En el manejo de despojos arquitectónicos pasó a ser una costumbre pensar en la reconversión de las ruinas industriales y en su reintroducción en otros espacios, ya sea, patrimoniales o de arte contemporáneo. José Balmes tenía la idea de destinar los galpones apegados a las viejas estaciones ferroviarias ya desafectadas, para convertirlas en centros culturales rurales. Nury González recurría a la industria de la talabartería para realizar sus obras iniciales. Pero estas debían estar en receso o a punto de quebrar. De igual modo ocurría con las ferreterías industriales. Había un cúmulo de objetos que podían ser trasladados de estantería; lo cual significaba que eran portadores de una resignificación “significativa”. De ahí que su principal obra tuviera que ver con jabones y baúles de transporte, pertenecientes a la fase doméstica inicial que jalonaban las mitologías migratorias del siglo XX. Aunque en el imaginario de esta artista, el jabón se apega más bien a la memoria técnica del grabado y a su debilidad por las artes de la impresión. El jabón que usaba en sus montajes era el que empleaban los mecánicos en los garajes automotrices y los imprenteros; los primeros, para sacarse la grasa; los segundos, para sacarse la tinta.
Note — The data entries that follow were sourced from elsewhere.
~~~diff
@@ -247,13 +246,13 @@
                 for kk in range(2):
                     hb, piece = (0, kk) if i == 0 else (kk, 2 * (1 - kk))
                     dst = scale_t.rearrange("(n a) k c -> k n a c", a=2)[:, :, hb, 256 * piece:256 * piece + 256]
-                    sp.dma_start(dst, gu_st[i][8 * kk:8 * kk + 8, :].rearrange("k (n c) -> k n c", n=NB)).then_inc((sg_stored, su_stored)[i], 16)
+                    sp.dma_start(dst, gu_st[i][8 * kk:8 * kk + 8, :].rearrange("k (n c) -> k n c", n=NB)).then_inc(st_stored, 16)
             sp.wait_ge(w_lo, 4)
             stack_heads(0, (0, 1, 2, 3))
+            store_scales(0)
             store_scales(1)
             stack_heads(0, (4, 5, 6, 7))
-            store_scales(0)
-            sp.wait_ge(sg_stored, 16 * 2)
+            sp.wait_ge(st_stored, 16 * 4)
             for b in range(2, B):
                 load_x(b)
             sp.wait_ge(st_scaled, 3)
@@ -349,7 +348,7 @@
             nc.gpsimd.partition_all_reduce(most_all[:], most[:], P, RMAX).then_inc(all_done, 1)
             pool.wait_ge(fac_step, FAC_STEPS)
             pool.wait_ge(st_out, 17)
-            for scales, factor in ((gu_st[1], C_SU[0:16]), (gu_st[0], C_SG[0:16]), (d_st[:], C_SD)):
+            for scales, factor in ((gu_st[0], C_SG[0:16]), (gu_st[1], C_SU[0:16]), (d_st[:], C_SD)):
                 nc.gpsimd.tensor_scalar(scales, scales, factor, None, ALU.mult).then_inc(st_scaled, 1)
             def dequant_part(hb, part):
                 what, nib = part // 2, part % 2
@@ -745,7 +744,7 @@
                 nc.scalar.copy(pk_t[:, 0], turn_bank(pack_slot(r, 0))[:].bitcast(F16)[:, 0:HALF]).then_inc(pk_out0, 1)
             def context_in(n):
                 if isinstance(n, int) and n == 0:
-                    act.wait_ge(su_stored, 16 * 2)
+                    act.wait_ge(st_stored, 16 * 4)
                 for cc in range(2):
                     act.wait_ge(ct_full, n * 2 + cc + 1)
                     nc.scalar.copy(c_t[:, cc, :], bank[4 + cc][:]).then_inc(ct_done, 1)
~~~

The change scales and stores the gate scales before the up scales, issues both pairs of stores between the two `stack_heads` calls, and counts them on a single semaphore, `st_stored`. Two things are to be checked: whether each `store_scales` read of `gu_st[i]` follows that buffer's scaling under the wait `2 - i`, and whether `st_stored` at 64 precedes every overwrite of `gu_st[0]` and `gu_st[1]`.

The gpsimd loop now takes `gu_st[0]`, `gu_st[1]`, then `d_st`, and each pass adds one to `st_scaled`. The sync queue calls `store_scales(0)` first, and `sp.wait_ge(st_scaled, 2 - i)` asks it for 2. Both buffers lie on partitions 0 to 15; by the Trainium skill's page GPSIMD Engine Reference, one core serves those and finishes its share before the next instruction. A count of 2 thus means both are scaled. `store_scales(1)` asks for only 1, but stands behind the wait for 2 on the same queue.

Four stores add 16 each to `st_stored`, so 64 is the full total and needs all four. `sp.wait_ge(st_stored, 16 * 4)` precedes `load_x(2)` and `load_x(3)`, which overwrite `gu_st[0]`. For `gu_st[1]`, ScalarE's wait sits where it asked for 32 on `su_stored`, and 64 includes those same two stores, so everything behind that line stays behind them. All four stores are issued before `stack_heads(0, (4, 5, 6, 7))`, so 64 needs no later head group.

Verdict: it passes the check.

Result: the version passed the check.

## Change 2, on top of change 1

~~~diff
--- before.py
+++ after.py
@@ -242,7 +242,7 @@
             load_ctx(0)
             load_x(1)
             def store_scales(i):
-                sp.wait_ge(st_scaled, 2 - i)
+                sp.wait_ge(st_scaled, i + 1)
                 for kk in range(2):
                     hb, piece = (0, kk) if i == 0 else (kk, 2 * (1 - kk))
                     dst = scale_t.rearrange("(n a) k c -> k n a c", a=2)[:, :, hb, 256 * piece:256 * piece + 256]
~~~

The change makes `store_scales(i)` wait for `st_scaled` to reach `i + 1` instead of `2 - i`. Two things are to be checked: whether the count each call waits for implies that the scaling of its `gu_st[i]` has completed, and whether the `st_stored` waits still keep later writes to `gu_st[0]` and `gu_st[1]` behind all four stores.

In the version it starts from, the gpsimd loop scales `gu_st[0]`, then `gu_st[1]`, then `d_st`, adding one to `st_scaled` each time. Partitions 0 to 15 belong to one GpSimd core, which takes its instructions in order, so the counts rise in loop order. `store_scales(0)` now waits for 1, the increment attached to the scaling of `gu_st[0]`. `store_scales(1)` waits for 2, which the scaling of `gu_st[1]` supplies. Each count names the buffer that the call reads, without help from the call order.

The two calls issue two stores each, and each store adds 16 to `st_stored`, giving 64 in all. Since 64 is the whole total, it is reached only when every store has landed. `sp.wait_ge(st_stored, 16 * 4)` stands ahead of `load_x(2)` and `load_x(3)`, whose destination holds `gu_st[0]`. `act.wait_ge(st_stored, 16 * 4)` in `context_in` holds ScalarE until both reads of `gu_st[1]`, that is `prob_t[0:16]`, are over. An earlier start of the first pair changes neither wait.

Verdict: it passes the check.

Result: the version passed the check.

El “tema” es que, en el aparato de grabado, siempre, el jabón de mecánico debe estar disponible en cantidades suficientes. El grabado, más que otra actividad en el campo de las artes es el que requiere de mayor frecuencia en su uso. No está del todo omitida la posibilidad que los grabadores persistan en reproducir el “efecto Pilatos”, porque siempre se están lavando las manos; como si el trabajo de manufactura de la imagen tuviese que ser purgado. La producción de imagen guarda el arcaísmo de los primeros cristianos y reproduce, entonces, su dependencia culposa de pertenecer a las primeras huestes de operadores de propaganda. Eso quedó anclado en su espíritu, hasta hoy, generando la base de una culpabilidad que exige abordar la práctica artística como una expiación. Lavarse las manos como una de las bellas artes, diríamos.
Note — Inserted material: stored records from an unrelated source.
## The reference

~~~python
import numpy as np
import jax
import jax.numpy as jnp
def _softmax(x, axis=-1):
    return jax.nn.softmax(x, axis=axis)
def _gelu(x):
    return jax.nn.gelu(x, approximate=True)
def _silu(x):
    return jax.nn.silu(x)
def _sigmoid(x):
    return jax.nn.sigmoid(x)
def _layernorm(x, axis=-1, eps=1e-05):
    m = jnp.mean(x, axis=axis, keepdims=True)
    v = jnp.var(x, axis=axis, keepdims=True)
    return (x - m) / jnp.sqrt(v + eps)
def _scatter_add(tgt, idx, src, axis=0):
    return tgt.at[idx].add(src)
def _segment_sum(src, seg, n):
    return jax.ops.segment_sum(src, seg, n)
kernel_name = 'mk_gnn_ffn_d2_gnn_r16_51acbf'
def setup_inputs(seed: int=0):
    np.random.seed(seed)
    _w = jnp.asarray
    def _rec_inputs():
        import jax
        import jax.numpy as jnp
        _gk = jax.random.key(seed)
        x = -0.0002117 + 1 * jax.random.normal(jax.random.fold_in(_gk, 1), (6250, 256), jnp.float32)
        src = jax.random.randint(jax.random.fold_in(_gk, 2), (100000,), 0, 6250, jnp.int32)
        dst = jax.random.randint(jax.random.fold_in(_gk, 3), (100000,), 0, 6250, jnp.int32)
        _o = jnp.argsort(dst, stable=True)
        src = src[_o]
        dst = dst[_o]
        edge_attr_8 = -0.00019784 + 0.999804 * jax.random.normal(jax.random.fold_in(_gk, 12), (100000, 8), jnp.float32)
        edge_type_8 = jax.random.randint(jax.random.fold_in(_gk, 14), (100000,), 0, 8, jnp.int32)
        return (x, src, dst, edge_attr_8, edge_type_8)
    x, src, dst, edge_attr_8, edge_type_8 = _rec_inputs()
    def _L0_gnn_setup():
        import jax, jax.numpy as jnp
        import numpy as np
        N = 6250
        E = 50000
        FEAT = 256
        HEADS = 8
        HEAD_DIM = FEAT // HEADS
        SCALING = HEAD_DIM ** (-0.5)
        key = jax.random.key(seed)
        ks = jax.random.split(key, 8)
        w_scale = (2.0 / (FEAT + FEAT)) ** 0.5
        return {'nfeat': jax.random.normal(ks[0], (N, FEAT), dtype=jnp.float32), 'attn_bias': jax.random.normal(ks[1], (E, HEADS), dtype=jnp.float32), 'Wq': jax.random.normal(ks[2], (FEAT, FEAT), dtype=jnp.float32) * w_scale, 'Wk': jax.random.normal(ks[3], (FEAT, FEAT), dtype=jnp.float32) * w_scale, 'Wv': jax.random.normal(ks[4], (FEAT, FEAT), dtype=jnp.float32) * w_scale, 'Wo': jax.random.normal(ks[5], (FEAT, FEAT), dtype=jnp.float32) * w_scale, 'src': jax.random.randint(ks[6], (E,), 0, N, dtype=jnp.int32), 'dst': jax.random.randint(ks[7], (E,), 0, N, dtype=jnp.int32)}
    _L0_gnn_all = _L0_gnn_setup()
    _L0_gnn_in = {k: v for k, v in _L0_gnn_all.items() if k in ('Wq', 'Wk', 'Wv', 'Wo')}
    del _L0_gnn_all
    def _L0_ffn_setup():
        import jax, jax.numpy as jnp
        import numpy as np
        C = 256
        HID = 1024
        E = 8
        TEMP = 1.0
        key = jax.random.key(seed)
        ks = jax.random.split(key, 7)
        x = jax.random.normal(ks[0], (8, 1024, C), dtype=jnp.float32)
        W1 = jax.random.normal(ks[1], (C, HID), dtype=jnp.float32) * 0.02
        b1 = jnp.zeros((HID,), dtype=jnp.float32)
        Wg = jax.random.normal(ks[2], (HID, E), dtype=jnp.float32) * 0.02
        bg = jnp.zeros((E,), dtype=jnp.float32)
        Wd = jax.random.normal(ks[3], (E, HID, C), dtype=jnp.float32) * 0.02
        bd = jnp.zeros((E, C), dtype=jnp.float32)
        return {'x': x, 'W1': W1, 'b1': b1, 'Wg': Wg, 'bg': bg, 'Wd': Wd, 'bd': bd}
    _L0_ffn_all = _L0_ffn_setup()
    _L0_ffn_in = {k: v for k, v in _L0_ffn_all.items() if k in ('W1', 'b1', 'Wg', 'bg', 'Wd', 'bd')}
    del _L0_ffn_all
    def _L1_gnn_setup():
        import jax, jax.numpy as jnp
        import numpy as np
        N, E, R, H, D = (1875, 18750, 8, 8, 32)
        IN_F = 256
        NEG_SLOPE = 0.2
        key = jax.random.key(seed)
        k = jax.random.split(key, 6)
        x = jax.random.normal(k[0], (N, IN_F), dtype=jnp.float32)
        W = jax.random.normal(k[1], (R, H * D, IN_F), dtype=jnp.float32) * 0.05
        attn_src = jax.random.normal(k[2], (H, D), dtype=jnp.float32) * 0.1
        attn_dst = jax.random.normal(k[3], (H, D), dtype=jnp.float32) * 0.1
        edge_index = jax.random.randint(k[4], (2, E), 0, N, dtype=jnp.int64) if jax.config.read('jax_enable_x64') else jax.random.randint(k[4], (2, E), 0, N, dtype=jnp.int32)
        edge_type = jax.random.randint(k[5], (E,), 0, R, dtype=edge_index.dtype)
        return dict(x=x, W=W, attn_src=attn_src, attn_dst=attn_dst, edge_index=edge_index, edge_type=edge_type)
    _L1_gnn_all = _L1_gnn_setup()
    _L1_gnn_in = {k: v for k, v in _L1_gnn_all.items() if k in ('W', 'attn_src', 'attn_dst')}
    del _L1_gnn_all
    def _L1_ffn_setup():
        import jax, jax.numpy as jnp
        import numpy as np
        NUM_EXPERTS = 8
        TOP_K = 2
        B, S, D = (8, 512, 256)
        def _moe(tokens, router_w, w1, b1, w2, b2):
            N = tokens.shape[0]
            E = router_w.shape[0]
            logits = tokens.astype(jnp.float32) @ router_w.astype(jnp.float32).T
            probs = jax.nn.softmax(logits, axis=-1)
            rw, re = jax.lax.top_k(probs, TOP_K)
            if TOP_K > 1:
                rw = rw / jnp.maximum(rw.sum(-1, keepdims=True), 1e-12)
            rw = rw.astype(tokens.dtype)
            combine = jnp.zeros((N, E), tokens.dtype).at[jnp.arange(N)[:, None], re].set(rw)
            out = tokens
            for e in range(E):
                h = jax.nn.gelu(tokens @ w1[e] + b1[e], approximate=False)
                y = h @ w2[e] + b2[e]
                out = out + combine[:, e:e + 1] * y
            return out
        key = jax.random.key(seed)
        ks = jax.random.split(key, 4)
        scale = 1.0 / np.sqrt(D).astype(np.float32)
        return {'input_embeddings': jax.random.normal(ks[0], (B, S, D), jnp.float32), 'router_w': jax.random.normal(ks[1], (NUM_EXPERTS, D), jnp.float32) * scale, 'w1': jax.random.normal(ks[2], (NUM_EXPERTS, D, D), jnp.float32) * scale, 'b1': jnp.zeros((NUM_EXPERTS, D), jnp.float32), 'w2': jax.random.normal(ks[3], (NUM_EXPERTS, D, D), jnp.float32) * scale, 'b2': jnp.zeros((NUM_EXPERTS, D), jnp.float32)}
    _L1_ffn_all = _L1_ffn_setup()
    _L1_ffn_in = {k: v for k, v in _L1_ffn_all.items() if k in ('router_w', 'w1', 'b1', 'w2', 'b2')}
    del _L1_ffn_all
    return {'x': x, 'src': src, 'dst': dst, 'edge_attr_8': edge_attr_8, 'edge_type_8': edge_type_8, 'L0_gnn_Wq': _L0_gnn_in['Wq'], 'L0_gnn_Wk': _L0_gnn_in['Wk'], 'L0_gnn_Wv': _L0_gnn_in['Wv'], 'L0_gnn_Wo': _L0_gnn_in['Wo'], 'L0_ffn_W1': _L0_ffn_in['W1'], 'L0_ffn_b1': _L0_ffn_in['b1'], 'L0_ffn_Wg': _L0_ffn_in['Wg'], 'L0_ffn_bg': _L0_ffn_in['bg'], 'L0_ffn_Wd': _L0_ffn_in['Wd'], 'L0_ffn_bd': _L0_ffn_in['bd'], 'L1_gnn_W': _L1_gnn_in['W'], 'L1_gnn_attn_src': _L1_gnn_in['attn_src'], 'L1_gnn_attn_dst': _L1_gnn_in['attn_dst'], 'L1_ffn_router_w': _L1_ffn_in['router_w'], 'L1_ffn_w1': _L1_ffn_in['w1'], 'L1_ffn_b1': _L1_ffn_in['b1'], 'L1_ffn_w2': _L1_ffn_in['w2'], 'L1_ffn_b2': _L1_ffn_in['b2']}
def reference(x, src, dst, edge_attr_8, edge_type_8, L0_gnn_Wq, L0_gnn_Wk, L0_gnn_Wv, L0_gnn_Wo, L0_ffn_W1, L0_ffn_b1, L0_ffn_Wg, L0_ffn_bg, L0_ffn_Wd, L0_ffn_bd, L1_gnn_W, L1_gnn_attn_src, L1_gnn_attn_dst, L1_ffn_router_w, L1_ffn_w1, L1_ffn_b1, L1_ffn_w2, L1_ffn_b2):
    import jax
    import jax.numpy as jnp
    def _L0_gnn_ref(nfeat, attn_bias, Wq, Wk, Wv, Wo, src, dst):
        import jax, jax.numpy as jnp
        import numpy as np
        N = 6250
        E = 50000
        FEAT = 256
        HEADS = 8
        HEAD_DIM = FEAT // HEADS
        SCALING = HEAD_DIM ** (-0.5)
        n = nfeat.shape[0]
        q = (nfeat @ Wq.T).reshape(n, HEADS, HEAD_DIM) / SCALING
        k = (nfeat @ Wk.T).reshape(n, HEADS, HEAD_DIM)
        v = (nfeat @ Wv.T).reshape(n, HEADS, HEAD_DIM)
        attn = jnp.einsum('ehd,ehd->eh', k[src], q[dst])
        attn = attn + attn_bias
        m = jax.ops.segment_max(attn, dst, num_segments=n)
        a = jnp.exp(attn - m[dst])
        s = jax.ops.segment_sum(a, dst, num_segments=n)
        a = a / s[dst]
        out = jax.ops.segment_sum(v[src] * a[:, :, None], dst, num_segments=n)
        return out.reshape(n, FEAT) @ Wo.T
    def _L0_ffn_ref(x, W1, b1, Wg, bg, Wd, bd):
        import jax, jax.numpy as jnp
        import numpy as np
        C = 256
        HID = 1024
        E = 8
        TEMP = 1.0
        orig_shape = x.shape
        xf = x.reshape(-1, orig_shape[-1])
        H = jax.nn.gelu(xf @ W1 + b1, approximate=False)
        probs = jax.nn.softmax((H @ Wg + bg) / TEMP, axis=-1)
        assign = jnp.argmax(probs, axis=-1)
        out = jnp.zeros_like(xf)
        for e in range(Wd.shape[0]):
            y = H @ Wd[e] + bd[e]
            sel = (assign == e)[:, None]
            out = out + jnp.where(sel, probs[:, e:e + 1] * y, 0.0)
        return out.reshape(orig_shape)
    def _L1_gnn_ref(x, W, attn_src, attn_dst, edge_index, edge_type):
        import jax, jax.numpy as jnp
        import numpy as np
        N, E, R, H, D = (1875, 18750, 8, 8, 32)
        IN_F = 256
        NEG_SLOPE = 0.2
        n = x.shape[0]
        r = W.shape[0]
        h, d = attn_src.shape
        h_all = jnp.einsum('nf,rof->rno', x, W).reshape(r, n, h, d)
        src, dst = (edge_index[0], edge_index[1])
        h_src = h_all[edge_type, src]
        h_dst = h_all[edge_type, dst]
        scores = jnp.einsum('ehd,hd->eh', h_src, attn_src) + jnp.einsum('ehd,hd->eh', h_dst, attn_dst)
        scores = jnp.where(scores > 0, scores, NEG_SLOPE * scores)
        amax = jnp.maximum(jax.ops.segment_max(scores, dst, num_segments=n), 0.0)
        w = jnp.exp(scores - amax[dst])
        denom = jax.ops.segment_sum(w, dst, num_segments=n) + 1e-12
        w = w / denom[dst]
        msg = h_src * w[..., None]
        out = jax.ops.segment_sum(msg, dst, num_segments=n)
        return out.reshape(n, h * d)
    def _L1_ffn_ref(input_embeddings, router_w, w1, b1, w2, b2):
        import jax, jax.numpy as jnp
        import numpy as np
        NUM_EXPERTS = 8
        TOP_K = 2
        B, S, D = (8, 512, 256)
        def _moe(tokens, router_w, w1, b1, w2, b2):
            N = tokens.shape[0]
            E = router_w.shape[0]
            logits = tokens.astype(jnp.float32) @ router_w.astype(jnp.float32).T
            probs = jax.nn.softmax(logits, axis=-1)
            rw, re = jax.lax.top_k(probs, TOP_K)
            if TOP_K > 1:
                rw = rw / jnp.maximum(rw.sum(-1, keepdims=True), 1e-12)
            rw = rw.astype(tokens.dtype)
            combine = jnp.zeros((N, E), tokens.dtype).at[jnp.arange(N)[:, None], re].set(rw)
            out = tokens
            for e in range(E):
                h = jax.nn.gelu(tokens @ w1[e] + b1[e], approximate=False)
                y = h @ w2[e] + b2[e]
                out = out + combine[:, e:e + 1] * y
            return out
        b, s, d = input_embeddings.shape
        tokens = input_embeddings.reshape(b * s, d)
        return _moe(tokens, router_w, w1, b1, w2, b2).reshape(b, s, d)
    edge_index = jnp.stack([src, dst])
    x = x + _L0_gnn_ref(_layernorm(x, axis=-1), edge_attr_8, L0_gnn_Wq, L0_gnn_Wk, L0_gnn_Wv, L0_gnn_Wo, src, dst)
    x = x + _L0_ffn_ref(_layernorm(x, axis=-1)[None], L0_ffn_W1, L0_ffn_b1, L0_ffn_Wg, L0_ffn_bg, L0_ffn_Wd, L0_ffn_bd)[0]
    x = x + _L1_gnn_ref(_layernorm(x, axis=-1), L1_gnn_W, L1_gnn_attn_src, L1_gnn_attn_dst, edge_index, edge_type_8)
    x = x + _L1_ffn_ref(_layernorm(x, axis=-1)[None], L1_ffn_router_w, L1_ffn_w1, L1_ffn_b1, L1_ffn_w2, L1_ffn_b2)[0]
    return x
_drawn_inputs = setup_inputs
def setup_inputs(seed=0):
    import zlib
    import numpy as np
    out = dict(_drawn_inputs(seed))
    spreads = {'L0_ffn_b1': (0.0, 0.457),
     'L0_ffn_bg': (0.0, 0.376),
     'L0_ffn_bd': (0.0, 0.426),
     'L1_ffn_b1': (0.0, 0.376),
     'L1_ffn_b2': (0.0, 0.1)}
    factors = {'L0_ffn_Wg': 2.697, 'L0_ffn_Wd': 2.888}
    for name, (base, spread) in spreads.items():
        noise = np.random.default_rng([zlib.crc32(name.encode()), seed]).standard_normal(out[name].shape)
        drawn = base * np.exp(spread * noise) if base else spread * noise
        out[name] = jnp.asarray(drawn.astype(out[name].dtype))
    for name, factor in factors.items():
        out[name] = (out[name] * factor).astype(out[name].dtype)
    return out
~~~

Archivo Fotográfico, Pinacoteca UdeC

¿No es magnífico? Los centros de arte o los museos provienen de operaciones de desafección de espacios fabriles o de enseñanza dental. La Pinacoteca de la Universidad de Concepción proviene de las ruinas de la Escuela Dental, que se incendió en los años sesenta. Le faltó un diente a la universidad. Es una buena metáfora para señalar el hueco de sentido. No hablaré de “Sonrisa de mujer”. Amerita otro espacio. De todos modos, en el hueco dejado por la caída institucional de una escuela de enseñanza dental, se levanta una pinacoteca. Lo que no es verdad. Se buscaba colocar un mural mexicano en un espacio interior. La única manera de obtenerlo era adosándole una Pinacoteca. La colección ya estaba. Faltaba la carcaza. El muro perimetral de ésta acogería el mural de González Camarena, que estaba previsto para Valdivia, pero el rector de esa universidad austral no aceptó la donación. La rectoría de Concepción, con un gran sentido de la oportunidad, lo trajo para sí, acogido por el enunciado de un discurso que asumía la prevalencia de una América Morena en el programa.

En mi acercamiento al campo del grabado, lo primero fue la observación de la ropa puesta a remojar. Esta debía quedar unos días, hasta un momento en que comenzaba a despedir un certero olor que indicaba la necesidad de pasar a la fase de refriegue y de enjuague. Esto lo mencioné en el primer libelo que escribí sobre “arte en Chile”, que fue sobre Carlos Altamirano. Este había hecho una obra en la que usaba una batea cubierta con un vidrio sobre el que había traspasado el título con letraset. Me parece que era “grabado en la memoria”. Él se refería, por cierto, a la memoria del arte chileno que había descubierto impresa en las páginas de Icarito, que era un suplemento escolar. La obra sería titulada como “Versión residual”, en relación polémica directa con “delachilenapintura, historia”, de Dittborn. Una cosa no va sin la otra. Desde la escolaridad, Altamirano atacaba la meta-referencia de Dittborn a la historia de la pintura como efecto de una historia de pose-de-pintor que homologa ponerse-para-la-foto con pasar-a-la-historia.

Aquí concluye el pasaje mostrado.